**What the task requires**
Using the data below, determine the number of lines that include the string "feeds". Write only that number.

**Given information**
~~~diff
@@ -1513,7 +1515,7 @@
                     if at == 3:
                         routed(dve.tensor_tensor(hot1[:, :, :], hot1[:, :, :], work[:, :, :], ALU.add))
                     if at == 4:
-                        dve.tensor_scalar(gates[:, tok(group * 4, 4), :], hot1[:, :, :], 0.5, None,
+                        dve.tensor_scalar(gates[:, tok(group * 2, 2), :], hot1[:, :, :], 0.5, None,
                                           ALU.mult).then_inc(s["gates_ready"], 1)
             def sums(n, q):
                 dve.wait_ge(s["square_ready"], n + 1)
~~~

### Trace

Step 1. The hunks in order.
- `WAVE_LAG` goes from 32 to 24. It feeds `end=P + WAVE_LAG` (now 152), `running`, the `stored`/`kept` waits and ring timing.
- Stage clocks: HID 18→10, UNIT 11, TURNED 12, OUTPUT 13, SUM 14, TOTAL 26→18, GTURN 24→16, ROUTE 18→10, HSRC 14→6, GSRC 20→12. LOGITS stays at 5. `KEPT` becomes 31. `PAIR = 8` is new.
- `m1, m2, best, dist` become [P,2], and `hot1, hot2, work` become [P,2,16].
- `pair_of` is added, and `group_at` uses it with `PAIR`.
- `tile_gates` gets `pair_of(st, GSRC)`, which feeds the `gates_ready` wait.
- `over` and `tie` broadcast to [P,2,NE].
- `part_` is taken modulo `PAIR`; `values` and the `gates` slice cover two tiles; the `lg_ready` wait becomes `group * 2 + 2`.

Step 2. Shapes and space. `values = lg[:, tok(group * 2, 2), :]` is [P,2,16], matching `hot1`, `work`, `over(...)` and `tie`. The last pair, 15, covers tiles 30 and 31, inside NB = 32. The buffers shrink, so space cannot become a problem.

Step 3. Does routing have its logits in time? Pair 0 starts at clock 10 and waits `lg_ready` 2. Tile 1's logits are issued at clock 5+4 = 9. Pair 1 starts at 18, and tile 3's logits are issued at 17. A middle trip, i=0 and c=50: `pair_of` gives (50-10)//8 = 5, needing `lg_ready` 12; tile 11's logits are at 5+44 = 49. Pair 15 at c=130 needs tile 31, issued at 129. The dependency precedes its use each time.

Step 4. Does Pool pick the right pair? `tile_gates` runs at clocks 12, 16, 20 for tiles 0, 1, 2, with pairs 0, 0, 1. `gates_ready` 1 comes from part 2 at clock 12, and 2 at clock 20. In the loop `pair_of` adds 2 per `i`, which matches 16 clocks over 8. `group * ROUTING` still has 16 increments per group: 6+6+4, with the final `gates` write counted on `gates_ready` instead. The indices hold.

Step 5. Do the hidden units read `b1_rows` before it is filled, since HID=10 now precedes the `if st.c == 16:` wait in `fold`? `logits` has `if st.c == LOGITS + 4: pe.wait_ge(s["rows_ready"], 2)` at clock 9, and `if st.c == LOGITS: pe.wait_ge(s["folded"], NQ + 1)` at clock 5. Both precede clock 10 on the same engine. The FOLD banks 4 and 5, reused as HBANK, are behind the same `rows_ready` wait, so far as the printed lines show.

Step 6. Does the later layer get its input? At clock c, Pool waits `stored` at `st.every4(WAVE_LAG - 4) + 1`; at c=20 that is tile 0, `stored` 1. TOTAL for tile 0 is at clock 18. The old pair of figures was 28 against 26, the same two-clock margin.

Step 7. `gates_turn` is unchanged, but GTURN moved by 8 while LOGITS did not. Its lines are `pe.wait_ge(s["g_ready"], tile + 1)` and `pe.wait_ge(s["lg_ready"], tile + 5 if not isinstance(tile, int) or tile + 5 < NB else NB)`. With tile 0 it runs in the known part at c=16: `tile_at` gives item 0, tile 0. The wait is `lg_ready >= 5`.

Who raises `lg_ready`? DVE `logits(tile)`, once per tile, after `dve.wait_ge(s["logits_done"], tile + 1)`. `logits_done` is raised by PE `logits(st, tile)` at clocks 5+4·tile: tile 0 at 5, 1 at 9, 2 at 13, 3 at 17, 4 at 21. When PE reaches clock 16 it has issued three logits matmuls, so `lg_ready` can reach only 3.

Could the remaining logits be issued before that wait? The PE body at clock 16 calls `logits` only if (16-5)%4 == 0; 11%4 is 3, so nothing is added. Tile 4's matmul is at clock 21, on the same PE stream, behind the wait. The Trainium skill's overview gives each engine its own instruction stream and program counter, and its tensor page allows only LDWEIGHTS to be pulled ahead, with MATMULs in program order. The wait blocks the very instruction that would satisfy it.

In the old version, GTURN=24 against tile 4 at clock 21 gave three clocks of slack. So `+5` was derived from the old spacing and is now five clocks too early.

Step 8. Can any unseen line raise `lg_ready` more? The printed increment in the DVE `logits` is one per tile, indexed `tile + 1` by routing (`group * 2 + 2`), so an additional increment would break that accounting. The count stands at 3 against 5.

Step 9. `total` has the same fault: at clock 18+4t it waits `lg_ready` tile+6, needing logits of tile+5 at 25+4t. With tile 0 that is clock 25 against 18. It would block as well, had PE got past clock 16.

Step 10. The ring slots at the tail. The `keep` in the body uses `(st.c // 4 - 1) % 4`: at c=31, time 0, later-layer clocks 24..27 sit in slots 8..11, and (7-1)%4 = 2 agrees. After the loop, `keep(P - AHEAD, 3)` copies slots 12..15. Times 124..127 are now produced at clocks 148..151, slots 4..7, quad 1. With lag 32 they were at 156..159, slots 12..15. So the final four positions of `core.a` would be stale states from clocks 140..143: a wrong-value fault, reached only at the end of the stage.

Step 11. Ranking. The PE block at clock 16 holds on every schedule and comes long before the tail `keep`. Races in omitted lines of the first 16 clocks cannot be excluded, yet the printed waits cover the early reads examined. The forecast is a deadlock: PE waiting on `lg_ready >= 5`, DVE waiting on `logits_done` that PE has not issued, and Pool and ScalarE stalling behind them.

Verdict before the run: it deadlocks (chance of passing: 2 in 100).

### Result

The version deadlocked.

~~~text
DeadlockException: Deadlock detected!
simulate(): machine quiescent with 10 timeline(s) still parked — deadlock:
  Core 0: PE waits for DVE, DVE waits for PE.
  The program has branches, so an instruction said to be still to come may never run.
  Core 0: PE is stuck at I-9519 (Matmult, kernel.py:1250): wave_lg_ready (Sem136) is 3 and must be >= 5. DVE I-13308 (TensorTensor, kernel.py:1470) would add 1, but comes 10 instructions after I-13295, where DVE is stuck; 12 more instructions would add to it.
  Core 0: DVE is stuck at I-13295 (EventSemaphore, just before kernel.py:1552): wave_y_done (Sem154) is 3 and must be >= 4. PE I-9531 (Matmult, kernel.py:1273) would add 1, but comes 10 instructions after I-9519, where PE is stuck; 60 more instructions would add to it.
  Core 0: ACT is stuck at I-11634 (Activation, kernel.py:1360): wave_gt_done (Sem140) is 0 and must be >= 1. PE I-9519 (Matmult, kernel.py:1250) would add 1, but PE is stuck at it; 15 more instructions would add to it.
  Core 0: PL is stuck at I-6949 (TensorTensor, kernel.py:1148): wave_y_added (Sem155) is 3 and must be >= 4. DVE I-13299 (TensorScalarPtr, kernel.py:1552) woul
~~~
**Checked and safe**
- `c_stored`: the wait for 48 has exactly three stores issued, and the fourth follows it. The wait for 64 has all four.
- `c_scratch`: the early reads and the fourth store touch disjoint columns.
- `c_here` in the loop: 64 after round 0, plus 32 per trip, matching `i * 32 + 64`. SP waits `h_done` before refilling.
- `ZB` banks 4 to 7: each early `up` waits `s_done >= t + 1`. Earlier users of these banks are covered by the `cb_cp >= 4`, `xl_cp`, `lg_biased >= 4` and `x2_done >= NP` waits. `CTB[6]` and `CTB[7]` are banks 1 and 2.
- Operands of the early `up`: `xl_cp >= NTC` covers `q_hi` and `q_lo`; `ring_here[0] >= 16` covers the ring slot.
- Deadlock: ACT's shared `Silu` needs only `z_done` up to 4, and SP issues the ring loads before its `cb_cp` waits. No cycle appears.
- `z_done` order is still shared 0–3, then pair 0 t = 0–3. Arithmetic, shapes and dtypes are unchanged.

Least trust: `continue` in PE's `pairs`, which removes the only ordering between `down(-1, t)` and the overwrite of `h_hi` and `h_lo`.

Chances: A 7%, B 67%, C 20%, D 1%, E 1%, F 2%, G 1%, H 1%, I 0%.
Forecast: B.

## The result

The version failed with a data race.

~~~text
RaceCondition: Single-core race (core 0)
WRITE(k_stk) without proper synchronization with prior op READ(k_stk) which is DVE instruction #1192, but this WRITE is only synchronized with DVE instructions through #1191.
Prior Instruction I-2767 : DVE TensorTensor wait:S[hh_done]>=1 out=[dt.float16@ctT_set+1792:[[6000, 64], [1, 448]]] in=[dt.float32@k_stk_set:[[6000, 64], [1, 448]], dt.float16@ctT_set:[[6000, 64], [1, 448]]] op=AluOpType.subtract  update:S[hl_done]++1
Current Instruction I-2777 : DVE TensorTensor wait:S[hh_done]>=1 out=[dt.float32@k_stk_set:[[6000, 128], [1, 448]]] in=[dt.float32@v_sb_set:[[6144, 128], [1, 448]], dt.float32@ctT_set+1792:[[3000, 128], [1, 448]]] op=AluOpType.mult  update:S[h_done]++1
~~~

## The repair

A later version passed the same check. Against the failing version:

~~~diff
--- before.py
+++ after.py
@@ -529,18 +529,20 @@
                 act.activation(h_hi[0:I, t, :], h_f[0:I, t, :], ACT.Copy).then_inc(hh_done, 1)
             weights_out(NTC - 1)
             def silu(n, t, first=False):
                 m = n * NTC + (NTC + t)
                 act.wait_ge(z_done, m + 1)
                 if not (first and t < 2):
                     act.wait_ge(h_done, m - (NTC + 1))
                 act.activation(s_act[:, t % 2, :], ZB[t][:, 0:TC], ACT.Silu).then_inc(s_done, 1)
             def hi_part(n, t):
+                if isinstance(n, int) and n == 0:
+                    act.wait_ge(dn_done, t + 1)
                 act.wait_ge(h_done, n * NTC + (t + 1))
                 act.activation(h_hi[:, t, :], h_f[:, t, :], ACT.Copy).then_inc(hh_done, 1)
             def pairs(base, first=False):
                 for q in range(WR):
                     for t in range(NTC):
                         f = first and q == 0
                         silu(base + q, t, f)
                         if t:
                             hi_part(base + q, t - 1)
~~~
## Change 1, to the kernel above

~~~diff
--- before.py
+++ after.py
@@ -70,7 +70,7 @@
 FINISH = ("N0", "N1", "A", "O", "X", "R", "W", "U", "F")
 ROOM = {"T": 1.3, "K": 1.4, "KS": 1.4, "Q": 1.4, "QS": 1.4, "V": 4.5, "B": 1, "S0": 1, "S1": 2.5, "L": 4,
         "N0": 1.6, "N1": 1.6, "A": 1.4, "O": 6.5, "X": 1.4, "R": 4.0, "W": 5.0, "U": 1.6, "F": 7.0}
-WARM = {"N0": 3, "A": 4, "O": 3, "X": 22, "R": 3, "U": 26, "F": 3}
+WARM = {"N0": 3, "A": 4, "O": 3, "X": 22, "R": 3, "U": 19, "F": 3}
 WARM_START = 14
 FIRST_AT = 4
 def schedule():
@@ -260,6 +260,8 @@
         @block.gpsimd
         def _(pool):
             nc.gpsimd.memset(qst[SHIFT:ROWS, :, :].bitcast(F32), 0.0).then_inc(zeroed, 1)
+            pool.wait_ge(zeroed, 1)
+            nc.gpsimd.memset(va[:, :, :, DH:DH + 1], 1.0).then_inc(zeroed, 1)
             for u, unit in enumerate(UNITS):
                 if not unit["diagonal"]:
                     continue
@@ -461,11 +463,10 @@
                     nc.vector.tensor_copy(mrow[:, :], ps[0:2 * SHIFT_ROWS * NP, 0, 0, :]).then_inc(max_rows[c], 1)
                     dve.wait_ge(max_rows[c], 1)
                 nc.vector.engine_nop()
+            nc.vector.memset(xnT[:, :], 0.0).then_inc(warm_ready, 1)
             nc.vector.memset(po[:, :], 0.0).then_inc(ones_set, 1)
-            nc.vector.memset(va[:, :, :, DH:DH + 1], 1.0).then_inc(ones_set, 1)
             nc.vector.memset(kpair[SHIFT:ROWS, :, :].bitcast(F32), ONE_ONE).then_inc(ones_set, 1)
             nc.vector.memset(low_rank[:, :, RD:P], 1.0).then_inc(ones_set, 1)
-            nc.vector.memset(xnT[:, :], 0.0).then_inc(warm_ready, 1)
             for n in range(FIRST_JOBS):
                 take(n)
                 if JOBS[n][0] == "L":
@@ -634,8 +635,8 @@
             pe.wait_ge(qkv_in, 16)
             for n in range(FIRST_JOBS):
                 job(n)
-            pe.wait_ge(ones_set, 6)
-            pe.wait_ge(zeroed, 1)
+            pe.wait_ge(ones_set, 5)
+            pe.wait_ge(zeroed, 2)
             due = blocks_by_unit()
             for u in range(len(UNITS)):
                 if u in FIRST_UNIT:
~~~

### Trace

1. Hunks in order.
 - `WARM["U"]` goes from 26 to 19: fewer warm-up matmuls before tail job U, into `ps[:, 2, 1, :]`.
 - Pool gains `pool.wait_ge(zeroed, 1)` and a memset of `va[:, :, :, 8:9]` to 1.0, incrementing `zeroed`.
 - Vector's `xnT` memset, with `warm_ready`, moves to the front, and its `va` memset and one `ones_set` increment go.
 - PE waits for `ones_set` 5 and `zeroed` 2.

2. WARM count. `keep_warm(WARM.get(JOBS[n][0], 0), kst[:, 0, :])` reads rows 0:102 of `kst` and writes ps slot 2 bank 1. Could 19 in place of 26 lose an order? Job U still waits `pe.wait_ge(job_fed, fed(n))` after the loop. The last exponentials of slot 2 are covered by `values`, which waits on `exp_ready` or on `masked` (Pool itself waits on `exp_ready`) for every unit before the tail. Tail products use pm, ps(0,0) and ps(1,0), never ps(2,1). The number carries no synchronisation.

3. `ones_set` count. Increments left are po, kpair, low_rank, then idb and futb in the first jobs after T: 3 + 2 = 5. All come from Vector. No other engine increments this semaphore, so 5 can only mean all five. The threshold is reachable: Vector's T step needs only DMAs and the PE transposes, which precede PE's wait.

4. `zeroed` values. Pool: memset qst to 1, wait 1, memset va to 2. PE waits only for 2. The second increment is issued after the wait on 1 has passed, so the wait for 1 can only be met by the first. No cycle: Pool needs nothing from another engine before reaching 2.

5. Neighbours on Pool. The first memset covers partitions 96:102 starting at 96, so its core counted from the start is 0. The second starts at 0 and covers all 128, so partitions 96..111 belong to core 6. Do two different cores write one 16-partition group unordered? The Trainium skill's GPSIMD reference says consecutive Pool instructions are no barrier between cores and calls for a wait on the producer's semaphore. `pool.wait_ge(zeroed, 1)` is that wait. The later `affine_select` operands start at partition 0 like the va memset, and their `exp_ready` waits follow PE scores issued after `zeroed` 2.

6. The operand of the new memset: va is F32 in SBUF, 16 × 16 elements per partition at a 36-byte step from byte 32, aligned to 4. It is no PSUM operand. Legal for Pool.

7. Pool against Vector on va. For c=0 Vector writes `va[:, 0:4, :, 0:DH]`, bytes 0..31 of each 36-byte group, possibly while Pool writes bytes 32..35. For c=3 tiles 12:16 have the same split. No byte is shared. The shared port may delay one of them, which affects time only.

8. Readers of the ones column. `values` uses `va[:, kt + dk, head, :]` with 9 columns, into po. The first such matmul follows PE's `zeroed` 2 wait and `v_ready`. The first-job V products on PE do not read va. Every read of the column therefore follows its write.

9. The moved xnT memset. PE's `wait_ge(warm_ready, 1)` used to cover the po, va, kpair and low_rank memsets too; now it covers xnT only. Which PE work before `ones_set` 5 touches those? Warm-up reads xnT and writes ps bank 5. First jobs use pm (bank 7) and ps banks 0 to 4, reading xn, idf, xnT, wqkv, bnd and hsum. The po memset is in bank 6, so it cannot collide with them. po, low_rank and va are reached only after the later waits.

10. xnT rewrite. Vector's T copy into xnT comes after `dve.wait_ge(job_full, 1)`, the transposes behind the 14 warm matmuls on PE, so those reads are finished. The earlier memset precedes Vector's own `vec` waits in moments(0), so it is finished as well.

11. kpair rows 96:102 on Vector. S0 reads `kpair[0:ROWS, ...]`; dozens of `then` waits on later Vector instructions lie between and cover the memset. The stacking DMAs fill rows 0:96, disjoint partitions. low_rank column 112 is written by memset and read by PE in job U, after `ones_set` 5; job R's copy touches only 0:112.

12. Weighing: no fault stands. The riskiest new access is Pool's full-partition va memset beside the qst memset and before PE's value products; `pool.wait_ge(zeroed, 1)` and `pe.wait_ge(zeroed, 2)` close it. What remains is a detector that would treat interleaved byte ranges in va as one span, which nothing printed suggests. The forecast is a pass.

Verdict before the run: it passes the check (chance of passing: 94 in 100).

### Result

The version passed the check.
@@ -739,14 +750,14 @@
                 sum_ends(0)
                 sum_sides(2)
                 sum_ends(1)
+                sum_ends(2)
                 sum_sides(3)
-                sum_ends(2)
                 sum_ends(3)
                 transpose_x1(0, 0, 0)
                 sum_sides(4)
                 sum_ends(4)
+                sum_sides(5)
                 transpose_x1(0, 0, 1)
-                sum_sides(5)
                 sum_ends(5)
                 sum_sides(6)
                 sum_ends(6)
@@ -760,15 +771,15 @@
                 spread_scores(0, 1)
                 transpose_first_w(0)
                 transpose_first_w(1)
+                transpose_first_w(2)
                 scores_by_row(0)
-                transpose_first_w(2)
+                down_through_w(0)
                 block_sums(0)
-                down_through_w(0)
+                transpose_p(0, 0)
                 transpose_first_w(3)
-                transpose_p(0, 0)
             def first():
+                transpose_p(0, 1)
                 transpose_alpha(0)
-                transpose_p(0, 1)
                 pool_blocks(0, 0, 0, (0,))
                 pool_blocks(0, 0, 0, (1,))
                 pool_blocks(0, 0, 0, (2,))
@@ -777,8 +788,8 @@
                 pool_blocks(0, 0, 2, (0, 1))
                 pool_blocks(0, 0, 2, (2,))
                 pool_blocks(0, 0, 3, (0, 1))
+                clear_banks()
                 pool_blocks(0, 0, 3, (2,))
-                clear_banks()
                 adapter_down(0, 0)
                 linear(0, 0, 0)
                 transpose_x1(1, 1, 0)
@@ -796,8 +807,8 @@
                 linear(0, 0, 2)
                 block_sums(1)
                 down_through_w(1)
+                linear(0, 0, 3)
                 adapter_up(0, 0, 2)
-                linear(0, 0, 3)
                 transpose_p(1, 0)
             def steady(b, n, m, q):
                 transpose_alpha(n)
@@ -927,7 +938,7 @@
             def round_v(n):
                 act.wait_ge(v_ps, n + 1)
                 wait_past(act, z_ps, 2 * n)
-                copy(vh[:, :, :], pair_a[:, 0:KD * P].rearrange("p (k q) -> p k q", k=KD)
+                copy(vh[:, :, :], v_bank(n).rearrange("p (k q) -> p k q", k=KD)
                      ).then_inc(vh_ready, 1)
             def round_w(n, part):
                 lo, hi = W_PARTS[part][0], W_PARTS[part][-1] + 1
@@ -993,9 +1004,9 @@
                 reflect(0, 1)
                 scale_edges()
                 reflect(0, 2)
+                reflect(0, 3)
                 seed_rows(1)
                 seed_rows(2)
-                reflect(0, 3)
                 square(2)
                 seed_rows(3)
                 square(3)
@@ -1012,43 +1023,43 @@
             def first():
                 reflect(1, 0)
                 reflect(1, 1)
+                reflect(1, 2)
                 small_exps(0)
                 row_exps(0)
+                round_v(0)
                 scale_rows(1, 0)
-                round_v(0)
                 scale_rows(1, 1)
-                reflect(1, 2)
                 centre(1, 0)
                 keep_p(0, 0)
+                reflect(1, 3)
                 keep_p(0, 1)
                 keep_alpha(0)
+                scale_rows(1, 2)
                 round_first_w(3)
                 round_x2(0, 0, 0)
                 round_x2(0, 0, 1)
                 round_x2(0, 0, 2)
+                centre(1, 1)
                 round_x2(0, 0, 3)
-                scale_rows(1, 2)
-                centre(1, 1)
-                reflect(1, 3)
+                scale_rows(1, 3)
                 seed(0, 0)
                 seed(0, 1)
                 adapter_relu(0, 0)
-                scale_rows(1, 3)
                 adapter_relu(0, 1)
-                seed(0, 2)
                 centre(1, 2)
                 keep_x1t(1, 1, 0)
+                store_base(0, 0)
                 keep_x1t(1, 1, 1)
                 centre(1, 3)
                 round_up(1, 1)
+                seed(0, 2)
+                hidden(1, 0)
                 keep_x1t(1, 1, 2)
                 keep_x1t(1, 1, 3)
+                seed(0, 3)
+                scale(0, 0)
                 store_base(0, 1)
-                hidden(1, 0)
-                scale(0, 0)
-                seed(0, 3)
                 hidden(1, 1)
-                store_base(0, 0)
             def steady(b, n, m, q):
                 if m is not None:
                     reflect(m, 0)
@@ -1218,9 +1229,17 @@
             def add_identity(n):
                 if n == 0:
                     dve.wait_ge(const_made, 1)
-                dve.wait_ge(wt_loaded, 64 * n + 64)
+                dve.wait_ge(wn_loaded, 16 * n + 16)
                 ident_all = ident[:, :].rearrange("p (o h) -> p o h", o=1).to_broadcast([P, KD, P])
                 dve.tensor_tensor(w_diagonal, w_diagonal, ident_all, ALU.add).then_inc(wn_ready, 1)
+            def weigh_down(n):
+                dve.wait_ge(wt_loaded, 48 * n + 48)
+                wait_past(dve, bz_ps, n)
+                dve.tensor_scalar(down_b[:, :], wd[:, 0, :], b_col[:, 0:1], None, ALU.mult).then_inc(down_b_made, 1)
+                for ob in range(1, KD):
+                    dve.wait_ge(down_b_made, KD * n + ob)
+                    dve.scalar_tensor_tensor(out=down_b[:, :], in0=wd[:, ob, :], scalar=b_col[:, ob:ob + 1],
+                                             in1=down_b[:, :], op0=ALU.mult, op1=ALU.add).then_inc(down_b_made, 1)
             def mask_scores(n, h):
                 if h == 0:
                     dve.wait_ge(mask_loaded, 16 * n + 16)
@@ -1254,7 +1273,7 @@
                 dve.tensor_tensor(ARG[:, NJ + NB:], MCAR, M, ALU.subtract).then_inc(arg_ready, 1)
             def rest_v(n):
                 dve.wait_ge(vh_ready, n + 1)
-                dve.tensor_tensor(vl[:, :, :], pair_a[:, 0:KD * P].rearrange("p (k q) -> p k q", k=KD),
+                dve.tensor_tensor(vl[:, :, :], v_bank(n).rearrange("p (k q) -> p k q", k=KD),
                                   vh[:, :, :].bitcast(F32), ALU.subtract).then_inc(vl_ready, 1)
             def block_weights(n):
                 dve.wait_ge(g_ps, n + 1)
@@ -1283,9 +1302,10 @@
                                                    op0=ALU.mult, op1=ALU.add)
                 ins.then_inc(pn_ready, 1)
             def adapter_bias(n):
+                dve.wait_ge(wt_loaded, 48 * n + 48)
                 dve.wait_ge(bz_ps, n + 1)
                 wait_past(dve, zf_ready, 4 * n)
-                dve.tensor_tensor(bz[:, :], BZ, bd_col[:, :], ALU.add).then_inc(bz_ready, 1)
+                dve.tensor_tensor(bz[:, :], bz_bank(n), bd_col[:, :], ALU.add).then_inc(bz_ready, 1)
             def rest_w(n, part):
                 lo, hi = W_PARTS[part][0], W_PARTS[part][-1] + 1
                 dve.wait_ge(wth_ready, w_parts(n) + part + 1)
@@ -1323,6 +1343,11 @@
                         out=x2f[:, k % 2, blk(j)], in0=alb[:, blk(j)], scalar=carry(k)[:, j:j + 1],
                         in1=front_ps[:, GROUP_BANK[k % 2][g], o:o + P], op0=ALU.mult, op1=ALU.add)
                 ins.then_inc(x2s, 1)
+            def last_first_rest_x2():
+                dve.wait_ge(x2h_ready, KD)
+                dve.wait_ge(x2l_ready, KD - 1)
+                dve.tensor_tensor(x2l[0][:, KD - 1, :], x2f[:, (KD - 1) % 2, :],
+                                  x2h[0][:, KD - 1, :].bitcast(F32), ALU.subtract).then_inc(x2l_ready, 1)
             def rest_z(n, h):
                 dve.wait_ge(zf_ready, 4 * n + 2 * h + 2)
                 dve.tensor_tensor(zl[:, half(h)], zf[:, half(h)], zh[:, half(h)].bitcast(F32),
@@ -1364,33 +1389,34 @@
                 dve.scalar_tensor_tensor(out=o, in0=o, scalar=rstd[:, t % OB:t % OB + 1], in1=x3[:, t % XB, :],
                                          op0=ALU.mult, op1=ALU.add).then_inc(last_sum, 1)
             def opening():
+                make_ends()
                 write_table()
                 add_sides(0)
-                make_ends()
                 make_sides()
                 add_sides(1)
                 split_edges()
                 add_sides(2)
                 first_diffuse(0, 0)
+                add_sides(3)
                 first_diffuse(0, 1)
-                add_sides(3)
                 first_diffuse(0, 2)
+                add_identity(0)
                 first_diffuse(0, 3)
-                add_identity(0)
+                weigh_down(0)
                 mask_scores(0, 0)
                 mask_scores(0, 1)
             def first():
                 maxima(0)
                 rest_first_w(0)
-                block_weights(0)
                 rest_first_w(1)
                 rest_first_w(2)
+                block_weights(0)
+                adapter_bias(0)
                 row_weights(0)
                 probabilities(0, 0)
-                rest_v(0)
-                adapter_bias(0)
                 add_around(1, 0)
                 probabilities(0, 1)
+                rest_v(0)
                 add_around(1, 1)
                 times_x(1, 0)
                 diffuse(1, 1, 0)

**Your solution**
2